Why isn't my test re-running when I save in watch mode?
Confirm the eye icon is actually toggled on for that test or file — watching is per-node, not global. Also make sure you're editing a file the test depends on; watch is dependency-aware, so an unrelated file won't trigger a re-run. If saves still do nothing, check that your editor is writing to disk (some "auto-save" setups debounce) and that no build error is blocking the runner.
Does UI mode show network requests and console logs?

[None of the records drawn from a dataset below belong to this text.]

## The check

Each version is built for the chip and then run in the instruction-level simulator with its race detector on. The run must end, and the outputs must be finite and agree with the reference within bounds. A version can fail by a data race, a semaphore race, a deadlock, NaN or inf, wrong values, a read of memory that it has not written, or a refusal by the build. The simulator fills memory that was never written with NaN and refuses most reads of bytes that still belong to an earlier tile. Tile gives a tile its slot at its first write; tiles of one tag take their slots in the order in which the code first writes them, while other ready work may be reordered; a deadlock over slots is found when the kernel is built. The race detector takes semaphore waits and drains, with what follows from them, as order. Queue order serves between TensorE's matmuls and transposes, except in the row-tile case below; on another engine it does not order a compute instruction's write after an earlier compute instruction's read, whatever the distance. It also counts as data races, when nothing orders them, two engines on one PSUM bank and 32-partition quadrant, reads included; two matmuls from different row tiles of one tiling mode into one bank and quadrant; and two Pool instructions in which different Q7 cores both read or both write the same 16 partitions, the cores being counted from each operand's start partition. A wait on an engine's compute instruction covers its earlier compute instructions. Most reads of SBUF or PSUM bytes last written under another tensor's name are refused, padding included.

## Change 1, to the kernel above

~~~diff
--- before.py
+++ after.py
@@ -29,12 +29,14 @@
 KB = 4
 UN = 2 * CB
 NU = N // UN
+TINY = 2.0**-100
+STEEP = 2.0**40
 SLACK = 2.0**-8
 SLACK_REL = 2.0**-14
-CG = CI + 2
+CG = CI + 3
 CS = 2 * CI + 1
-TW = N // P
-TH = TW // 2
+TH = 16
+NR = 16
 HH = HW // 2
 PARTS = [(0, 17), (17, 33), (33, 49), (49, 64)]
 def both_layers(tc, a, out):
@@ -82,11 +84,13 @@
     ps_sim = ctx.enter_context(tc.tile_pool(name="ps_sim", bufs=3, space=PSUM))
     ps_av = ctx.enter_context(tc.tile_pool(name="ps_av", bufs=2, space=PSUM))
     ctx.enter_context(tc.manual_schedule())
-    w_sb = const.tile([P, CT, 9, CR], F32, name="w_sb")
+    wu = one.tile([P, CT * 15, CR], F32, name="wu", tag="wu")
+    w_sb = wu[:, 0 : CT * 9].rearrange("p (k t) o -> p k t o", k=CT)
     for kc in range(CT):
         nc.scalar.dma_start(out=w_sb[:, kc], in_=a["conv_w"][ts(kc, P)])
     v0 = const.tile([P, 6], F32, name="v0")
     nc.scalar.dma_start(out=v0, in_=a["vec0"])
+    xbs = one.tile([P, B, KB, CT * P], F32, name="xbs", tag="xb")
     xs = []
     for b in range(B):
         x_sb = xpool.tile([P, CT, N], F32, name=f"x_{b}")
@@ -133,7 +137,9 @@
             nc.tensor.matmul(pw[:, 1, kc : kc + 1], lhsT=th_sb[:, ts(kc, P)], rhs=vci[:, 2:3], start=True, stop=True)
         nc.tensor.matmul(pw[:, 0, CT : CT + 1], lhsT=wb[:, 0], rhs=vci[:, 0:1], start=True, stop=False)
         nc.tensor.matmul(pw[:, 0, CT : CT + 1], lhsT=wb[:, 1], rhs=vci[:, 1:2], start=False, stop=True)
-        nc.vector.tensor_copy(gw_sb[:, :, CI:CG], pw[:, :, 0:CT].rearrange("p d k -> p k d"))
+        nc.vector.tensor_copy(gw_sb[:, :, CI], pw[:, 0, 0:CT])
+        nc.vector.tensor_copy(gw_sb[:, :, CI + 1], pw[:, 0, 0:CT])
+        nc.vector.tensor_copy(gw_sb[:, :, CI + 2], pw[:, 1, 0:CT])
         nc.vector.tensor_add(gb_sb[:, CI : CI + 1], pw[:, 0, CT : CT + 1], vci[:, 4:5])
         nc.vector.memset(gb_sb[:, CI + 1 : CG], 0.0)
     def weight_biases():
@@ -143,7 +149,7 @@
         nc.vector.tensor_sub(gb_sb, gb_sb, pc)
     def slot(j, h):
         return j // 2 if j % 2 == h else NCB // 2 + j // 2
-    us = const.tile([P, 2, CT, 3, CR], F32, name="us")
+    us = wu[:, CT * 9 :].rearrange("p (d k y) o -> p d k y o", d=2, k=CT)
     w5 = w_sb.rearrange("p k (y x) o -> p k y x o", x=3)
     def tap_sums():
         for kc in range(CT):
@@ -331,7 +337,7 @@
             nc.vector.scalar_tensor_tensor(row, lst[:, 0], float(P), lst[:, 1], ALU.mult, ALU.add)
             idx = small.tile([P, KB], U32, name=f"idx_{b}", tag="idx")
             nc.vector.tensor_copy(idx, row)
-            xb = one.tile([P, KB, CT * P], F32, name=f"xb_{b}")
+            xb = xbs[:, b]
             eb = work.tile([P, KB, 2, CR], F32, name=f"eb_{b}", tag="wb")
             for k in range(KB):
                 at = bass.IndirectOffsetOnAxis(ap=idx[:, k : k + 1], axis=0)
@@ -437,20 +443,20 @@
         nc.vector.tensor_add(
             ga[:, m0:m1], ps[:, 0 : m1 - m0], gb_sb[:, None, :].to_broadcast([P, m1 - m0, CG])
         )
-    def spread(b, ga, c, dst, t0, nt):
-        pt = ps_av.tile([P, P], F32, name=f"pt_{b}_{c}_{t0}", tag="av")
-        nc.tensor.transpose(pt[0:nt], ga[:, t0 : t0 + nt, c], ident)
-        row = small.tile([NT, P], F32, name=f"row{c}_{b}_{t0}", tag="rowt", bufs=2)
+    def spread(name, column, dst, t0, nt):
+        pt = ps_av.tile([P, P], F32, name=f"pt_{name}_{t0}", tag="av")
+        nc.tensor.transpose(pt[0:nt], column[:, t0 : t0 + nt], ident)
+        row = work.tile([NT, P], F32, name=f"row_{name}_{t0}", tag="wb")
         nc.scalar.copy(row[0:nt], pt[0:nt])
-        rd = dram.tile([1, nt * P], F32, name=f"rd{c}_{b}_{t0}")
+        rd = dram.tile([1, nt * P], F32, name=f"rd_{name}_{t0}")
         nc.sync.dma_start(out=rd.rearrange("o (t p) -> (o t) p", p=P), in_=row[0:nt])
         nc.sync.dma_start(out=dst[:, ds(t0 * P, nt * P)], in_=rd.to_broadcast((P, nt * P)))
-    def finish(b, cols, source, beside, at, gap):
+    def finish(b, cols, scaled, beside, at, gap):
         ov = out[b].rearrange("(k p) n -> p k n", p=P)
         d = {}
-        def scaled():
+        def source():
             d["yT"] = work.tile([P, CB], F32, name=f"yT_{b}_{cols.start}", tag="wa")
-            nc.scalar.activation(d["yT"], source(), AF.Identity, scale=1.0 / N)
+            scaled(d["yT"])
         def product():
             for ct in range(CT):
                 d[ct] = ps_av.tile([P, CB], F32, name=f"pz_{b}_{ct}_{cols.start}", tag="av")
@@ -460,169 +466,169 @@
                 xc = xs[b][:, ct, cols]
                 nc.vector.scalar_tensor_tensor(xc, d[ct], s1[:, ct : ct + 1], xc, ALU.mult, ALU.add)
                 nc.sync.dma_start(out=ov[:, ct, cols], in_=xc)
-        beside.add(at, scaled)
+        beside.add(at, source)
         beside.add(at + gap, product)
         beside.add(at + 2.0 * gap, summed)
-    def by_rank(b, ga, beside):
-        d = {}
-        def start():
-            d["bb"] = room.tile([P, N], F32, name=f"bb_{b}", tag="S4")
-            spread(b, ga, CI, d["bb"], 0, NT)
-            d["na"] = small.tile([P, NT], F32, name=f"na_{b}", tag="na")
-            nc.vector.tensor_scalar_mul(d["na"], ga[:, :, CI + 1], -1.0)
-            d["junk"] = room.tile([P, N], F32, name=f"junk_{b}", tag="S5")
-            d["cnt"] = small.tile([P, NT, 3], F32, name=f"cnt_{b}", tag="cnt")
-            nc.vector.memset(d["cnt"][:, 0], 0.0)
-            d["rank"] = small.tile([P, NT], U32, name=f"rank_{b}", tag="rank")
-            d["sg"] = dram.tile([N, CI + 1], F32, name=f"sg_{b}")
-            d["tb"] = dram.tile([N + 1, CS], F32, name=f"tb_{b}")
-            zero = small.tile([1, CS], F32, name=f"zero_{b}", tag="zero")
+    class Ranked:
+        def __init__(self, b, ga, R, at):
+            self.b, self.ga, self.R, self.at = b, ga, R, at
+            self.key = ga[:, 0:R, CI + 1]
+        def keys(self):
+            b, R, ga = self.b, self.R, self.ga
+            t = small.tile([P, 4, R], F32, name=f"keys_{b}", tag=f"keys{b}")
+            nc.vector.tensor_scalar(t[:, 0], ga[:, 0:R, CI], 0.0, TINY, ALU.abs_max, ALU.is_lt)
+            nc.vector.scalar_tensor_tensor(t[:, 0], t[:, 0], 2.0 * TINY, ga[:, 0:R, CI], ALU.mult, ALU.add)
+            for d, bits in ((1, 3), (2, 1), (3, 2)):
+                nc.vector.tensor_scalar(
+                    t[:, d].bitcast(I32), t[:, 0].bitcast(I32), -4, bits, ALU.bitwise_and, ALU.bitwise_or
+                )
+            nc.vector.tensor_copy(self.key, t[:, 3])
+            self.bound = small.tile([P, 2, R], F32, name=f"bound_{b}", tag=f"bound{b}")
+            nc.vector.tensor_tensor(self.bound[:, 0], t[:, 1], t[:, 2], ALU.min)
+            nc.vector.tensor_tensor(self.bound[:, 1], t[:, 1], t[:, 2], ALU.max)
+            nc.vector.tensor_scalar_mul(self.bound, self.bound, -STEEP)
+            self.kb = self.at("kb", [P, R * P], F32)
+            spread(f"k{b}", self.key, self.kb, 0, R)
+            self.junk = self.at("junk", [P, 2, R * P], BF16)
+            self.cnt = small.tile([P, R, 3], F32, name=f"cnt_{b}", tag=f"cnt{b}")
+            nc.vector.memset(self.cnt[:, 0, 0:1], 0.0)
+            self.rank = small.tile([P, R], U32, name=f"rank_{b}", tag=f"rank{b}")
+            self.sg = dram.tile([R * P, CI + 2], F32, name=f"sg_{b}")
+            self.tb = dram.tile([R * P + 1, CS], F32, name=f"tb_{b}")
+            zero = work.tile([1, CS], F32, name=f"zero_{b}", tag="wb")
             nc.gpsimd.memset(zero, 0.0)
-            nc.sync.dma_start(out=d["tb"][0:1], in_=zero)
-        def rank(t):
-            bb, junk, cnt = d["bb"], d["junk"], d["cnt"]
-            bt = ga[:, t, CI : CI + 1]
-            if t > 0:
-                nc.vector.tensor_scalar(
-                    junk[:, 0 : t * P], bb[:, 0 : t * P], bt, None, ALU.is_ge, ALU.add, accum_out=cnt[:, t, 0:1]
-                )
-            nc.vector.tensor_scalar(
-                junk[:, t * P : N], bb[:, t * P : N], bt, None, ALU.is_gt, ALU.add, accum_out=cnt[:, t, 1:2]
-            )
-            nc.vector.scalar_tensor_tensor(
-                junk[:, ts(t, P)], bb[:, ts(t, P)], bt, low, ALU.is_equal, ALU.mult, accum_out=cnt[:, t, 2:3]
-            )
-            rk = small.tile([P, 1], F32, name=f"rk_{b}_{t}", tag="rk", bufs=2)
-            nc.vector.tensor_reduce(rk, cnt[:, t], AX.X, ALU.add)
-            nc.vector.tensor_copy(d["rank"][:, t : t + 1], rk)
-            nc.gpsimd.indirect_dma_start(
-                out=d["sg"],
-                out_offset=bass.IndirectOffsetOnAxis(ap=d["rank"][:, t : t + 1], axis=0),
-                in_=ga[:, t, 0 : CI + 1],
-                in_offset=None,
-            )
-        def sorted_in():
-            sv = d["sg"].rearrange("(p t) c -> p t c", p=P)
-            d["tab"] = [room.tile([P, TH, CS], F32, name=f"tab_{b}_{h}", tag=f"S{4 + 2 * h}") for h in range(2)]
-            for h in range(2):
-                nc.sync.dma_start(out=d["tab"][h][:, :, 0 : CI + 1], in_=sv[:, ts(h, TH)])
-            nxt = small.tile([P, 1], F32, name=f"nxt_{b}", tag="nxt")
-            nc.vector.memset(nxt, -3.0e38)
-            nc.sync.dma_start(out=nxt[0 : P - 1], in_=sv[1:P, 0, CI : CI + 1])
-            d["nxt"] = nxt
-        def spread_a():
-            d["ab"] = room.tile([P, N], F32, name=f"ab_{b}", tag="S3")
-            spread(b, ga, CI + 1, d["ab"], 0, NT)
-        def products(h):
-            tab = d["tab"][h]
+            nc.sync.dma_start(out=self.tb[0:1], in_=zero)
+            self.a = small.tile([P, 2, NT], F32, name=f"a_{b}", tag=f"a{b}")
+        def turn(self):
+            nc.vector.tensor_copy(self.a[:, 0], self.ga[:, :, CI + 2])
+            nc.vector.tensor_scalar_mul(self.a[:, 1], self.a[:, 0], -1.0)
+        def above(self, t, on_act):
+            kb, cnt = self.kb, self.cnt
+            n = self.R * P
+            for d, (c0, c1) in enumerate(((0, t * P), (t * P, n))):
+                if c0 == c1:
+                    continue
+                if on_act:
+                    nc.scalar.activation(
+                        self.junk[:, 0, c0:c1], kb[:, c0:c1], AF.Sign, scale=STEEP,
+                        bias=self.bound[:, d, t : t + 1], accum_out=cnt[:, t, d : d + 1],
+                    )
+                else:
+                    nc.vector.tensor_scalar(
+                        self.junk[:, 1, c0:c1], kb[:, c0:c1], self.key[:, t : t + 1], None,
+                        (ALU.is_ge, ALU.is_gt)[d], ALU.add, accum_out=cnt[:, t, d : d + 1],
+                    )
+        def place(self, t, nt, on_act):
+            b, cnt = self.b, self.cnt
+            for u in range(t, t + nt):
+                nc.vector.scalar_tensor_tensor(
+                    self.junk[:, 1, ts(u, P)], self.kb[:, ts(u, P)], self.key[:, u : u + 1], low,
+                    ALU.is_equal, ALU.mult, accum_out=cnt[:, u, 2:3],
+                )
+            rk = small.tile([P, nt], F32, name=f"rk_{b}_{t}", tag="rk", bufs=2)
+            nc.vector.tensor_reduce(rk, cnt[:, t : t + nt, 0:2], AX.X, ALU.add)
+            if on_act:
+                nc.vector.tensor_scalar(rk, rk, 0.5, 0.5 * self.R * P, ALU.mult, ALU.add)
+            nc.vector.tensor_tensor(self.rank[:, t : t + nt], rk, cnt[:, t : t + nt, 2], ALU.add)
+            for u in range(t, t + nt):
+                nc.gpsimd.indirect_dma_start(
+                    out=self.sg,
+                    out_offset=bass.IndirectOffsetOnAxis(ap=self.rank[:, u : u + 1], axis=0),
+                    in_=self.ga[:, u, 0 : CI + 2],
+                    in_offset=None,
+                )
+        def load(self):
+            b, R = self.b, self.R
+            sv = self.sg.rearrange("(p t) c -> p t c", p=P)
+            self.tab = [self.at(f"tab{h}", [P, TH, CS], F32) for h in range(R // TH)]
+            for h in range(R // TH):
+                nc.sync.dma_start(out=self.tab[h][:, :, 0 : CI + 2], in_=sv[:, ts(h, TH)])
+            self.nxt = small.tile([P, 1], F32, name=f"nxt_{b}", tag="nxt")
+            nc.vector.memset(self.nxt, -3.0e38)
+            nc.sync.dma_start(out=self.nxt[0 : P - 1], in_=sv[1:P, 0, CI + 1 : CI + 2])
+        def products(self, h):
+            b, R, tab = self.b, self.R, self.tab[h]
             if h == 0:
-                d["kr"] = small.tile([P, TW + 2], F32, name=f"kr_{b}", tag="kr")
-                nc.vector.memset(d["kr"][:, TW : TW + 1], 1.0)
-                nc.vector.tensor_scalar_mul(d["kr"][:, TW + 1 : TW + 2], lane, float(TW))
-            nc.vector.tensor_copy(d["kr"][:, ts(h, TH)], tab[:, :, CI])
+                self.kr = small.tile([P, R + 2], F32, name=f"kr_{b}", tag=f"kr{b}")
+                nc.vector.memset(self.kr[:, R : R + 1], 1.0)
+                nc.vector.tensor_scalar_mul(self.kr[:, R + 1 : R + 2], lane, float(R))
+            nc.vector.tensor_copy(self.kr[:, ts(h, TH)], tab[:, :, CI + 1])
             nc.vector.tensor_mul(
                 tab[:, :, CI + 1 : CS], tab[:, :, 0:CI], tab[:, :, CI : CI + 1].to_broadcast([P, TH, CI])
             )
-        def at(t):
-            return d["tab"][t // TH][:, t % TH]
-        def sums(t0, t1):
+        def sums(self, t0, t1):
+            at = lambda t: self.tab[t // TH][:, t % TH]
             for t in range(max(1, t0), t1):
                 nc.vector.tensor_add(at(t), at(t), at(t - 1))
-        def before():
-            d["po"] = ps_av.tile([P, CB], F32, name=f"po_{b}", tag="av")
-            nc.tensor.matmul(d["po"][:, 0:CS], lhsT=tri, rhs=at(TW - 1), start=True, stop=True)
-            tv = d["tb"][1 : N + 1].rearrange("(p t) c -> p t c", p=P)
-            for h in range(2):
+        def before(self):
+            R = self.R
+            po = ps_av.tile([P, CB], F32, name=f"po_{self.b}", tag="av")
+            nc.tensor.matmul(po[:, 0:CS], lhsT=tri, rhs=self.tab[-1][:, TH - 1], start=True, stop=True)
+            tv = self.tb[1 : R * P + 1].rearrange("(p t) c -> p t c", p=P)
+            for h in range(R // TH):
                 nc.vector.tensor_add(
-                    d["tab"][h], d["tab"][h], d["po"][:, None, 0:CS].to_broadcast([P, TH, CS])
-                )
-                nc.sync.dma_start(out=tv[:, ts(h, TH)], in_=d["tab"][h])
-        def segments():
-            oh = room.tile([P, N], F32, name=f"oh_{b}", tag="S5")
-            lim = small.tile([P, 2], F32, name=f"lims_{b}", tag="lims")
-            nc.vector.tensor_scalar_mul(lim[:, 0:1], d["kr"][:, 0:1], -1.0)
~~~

Yes. Select any action and the Network tab lists every request that action made — method, status, timing, headers, and response body — while the Console tab shows the page's console.* output for that step. This makes UI mode ideal for debugging API-driven failures, since you can correlate a failed assertion with the exact backend call that returned a 500 or timed out.
Can I debug a single failing test without running the whole suite?
Absolutely. In the test tree, click the play button on just that test's row, or filter to the Failed chip after a run and run only the reds. You can also pre-scope UI mode from the CLI with a title grep (-g "login") or a file path. Pair a single-test run with watch mode for the tightest possible fix-and-verify loop.
Conclusion
Playwright UI mode collapses the write-run-debug cycle into one interactive surface: a filterable test tree, a time-travel timeline, real DOM snapshots, click-to-generate locators, and watch-on-save that re-runs the instant you hit save. Learn the tabs — especially Log and Network — and you'll diagnose most failures in seconds without ever adding a console.log. Keep UI mode for local work, lean on the Trace Viewer for CI failures, and drop to --debug only for stubborn timing bugs.